キミには一番星を

 母さんはと言うと、家事はほとんど俺任せ、になった。

小四ながら料理に洗濯、掃除をしなければいけなくなった。……体力的にもしんどかった。

よく母さんはこなしてたな、とこの時ばかりは尊敬出来た。

初めは上手くいかなかった料理も、一週間ほどでコツを掴んだ。それなりに上手に出来るようになった。

学校との両立は、まだまだ慣れなかったけど。でも、母さんに八つ当たりされるよりは全然マシだった。



 そして、そのまま小六になった。後期になって、俺が待ち望んでいた男子に出会った。

それが優雨だった。
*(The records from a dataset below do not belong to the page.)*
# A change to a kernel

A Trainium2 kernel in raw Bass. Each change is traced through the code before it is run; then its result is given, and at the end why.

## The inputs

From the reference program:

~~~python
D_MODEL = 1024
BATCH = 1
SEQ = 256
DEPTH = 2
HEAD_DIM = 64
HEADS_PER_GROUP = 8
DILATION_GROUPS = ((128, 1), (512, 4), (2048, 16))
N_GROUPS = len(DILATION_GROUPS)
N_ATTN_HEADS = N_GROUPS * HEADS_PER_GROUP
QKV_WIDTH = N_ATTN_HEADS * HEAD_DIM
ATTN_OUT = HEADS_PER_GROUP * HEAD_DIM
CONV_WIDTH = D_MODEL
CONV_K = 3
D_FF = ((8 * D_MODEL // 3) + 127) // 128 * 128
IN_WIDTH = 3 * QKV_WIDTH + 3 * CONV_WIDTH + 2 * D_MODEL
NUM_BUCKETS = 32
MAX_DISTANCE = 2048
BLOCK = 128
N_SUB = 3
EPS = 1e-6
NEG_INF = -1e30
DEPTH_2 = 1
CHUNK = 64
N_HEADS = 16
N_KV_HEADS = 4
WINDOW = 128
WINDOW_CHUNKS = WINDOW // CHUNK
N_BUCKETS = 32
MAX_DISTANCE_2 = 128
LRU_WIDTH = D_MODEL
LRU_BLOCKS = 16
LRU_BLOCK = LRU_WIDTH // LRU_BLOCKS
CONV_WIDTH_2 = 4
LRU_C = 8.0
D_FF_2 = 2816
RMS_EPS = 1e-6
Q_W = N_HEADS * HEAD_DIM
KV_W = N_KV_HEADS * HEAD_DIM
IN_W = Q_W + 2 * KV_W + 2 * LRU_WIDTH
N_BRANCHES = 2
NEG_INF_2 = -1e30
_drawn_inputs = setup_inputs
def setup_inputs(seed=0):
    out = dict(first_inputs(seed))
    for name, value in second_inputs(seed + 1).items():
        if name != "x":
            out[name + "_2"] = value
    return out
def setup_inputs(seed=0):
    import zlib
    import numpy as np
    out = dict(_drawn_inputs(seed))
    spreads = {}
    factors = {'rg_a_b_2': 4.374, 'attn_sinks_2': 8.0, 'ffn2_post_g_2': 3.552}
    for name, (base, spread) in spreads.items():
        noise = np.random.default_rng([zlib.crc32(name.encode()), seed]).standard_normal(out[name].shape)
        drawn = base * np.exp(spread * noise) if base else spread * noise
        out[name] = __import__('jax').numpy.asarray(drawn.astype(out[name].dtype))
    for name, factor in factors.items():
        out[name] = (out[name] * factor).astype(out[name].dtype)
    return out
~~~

俺は、まぁ、噂のかっこいい男子三人の中の一人だってことは少し前に知った。

そこで、他の二人のことも必然的に知った。ただ、その二人は訳ありだけど。

その中の一人が優雨。ずっと一度会ってみて話がしたいと思っていた。……この子は、男子にだけいじめられていた。

会ってみれば、とても可愛らしい男の子だった。…昔の俺のようだった。

ただ、優雨の容姿はそこら辺の女子よりも整った、中性的な顔をしている。そこが俺とは違った。

雰囲気だけで、もう、優雨のことを気に入った。だから友達になろうと誘ったし、一緒に行動するようにした。

今まで俺の周りにいた女子を、俺が可愛くお願いすれば、あっさりと離れてくれた。

視線はすごかったけど、優雨との時間を邪魔しないでいてくれた。

俺にとって、優雨との時間は宝物になった。そもそも、彼の声が聴き心地が良すぎるんだ。

家での嫌なことだってどうでも良くなるほどの、威力を優雨は持っていた。



 中学二年になれば、噂の最後の一人である七生と出会った。彼もなかなかの過去を持っていた。

俺ら三人は似たもの同士で、ずっと三人で行動した。もちろん、笑顔をつくならくても良かった。

それだけで、結構疲れなかった。癒しの場だった。俺にとっては大事な存在の二人を、俺は守ろうと思った。

何か恩返しがしたい、と強く思うようになった。

そんな時に、アイドルのスカウトがあった。迷ったけど、二人を輝かせる最高の場になると思い、OKした。

今では人気ランキング一位になるまでになった。沢山のファンが出来て、二人も輝いていた。

まぁ、少し、ファンに対してもめんどくさいなって思う場面はあったけど。でも、それ以上に助けられた。

奏も混ざり、さらに賑やかになった。俺の大切な人、場所が増えていく。